In 1949, the museum was among the first to return a work that had been looted by the Nazis, when it returned Claude Monet's The Seine at Asnières to its rightful owner. The art dealer from whom they had purchased it reimbursed the museum. In 2002, the museum discovered that Ludolf Backhuysen's A Man-O-War and Other Ships off the Dutch Coast, a 17th-century seascape painting under consideration for purchase by the museum, had been looted from a private European collection by the Nazis. The museum contacted the original owners, paid the rightful restitution, and the family allowed the museum to accession the painting into its collection, adding another painting to the museum's already prominent Dutch collection.
In another case, Detroit Institute of Arts v. Ullin, which involved a claim concerning Vincent van Gogh's "Les Becheurs (The Diggers)" (1889), the museum successfully asserted that Michigan's three-year statute of limitations precluded the court or a jury from deciding the merits of the case.
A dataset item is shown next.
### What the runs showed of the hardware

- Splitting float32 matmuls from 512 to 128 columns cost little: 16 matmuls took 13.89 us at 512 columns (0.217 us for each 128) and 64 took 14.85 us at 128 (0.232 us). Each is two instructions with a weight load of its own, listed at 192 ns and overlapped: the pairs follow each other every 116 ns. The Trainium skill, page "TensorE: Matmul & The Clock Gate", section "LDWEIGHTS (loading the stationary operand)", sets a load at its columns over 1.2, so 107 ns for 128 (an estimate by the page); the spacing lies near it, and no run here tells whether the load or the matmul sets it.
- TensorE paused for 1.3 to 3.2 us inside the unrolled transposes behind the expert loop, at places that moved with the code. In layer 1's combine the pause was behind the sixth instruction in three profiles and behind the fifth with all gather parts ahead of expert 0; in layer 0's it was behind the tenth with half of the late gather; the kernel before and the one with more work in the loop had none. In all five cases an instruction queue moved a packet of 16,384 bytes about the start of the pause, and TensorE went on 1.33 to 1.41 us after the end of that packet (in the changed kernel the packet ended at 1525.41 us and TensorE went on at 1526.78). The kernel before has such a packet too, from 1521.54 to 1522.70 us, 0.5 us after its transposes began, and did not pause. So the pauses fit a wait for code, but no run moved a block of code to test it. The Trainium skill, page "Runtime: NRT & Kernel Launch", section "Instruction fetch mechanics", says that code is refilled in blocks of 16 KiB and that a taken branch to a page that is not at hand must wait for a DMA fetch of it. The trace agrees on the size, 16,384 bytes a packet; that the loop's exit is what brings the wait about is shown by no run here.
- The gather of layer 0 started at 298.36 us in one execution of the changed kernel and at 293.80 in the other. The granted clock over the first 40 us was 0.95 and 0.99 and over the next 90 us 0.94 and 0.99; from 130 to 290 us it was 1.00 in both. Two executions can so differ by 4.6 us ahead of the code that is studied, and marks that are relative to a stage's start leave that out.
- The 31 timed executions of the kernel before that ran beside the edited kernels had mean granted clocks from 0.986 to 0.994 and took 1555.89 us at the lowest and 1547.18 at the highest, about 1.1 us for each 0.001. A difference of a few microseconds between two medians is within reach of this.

The museum was expanded with a south and north wing in 1966 and 1971, respectively, giving space for the museum to receive two big gifts in 1970, the collection of Robert Tannahill and Anna Thompson Dodge bequeathed the 18th-century French contents of the music room from her home, Rose Terrace, to the museum upon her death.

As the fortunes of the city declined in the 1970s and 80s so did its ability to support the DIA. In 1975, even with reduced staff, the city was forced to close the museum for three weeks in June. The State of Michigan provided funding to reopen and over this time period the state would play an increasing role in funding the museum.
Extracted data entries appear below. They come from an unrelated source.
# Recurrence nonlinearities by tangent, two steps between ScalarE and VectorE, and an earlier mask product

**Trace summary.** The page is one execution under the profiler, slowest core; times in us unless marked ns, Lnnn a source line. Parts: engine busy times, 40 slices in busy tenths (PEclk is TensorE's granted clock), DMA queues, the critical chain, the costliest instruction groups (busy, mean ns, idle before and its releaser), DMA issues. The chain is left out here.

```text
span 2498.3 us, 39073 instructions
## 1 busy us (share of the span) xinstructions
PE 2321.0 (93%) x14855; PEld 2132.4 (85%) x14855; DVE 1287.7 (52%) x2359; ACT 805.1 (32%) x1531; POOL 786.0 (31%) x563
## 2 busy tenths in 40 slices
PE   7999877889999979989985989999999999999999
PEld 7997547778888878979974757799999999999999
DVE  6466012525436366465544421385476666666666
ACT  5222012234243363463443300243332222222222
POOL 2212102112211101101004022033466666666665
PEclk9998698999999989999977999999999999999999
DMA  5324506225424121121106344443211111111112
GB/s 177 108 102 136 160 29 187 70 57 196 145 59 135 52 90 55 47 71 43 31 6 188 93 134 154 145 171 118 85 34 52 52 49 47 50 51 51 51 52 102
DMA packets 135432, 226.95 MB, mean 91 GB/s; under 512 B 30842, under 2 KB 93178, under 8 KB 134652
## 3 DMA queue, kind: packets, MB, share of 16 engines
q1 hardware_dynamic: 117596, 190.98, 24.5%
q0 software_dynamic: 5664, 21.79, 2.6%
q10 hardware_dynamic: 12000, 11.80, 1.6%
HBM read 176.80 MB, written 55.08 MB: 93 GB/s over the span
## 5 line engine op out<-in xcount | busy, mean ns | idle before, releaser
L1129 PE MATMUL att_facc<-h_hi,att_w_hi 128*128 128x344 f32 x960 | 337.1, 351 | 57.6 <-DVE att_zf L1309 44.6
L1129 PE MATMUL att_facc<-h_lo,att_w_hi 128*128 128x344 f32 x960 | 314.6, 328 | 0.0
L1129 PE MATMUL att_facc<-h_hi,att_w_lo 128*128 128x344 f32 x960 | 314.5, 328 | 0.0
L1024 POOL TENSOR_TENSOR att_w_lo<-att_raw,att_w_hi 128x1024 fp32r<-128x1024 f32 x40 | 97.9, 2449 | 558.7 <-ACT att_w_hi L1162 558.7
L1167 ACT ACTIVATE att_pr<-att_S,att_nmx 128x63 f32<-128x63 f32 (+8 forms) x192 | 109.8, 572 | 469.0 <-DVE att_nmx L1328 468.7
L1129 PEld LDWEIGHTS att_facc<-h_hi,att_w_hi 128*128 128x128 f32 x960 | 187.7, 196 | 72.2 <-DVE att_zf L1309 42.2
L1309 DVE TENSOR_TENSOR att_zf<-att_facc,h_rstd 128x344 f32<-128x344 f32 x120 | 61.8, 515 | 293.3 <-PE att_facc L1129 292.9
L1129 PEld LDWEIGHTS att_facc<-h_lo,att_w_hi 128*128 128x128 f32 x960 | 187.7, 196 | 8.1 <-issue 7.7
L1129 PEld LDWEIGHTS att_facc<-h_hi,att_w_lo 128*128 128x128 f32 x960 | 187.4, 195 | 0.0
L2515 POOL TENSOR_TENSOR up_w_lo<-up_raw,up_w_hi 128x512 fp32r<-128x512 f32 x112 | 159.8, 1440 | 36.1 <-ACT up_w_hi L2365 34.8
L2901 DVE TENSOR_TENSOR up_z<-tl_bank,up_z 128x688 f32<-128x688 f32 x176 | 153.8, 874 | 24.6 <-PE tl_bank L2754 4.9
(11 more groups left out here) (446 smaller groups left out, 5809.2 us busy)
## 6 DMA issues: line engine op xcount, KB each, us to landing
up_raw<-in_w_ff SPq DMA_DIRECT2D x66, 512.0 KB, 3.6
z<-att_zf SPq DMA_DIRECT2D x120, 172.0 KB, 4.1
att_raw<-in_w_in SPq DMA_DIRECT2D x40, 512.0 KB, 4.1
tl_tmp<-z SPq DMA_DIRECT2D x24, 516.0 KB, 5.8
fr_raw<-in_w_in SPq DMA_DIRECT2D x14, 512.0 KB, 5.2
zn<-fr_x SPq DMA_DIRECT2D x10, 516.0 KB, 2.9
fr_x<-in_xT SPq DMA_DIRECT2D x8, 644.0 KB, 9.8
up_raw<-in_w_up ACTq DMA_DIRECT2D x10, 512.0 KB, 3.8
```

A 1976 gift of $1 million from Eleanor Ford created the Department of African, Oceanic and New World Cultures.

By 1990, 70 percent of the DIA's funding was coming from the State of Michigan, that year the state facing a recession and budget deficit cut funding by more than 50 percent. This resulted in the museum having to close galleries and reduce hours, a fundraising campaign led by Joseph L. Hudson was able to restore operations.

In 1998, the Founder's Society signed an operating agreement with the City of Detroit that would have the Founder's Society operating as Detroit Institute of Arts, Inc take over management of the museum from the Art Department with the city retaining ownership of the DIA itself.

On February 24, 2006, a 12-year-old boy stuck a piece of chewing gum on Helen Frankenthaler's 1963 abstract work The Bay, leaving a small stain. The painting was valued at $1.5 million in 2005, and is one of Frankenthaler's most important works. The museum's conservation lab successfully cleaned and restored the painting, which was returned to the gallery in late June 2006.

As part of the settlement of the City of Detroit's bankruptcy, ownership of the museum was transferred to Detroit Institute of Arts, Inc., in December 2014, returning the museum to its pre-1919 status as an independent non-profit.

In June 2020, Andrea Montiel de Shuman, a former DIA digital experience designer, made calls for greater racial sensitivity and honest interpretations of art suitable for young patrons came after Paul Gauguin's painting "Spirit of the Dead Watching" was included in the multi-gallery show. The painting depicted a 13-year-old Tahitian girl named Teha’amana, who Gauguin took as his wife, naked on a bed. Gauguin was 44 years old. Montiel de Shuman, a Mexican woman, published an essay online announcing her resignation, citing "Spirit of the Dead Watching" as an example of the museum's sub-par engagement with nonwhite audiences. Montiel de Shuman claimed the artworks' label did not address the possibility that the artist sexually abused her, gave her syphilis, and colonized her home. Montiel de Shuman, in an email to the Detroit Free Press, said "[I] asked how the DIA was preparing front-line staff to handle conversations around power dynamics, colonial abuse, and sexual assault - particularly of minors." The museum did not publicly respond directly to Montiel de Shuman's resignation, but released a general statement that they "[do] not make media statements regarding individual employment matters."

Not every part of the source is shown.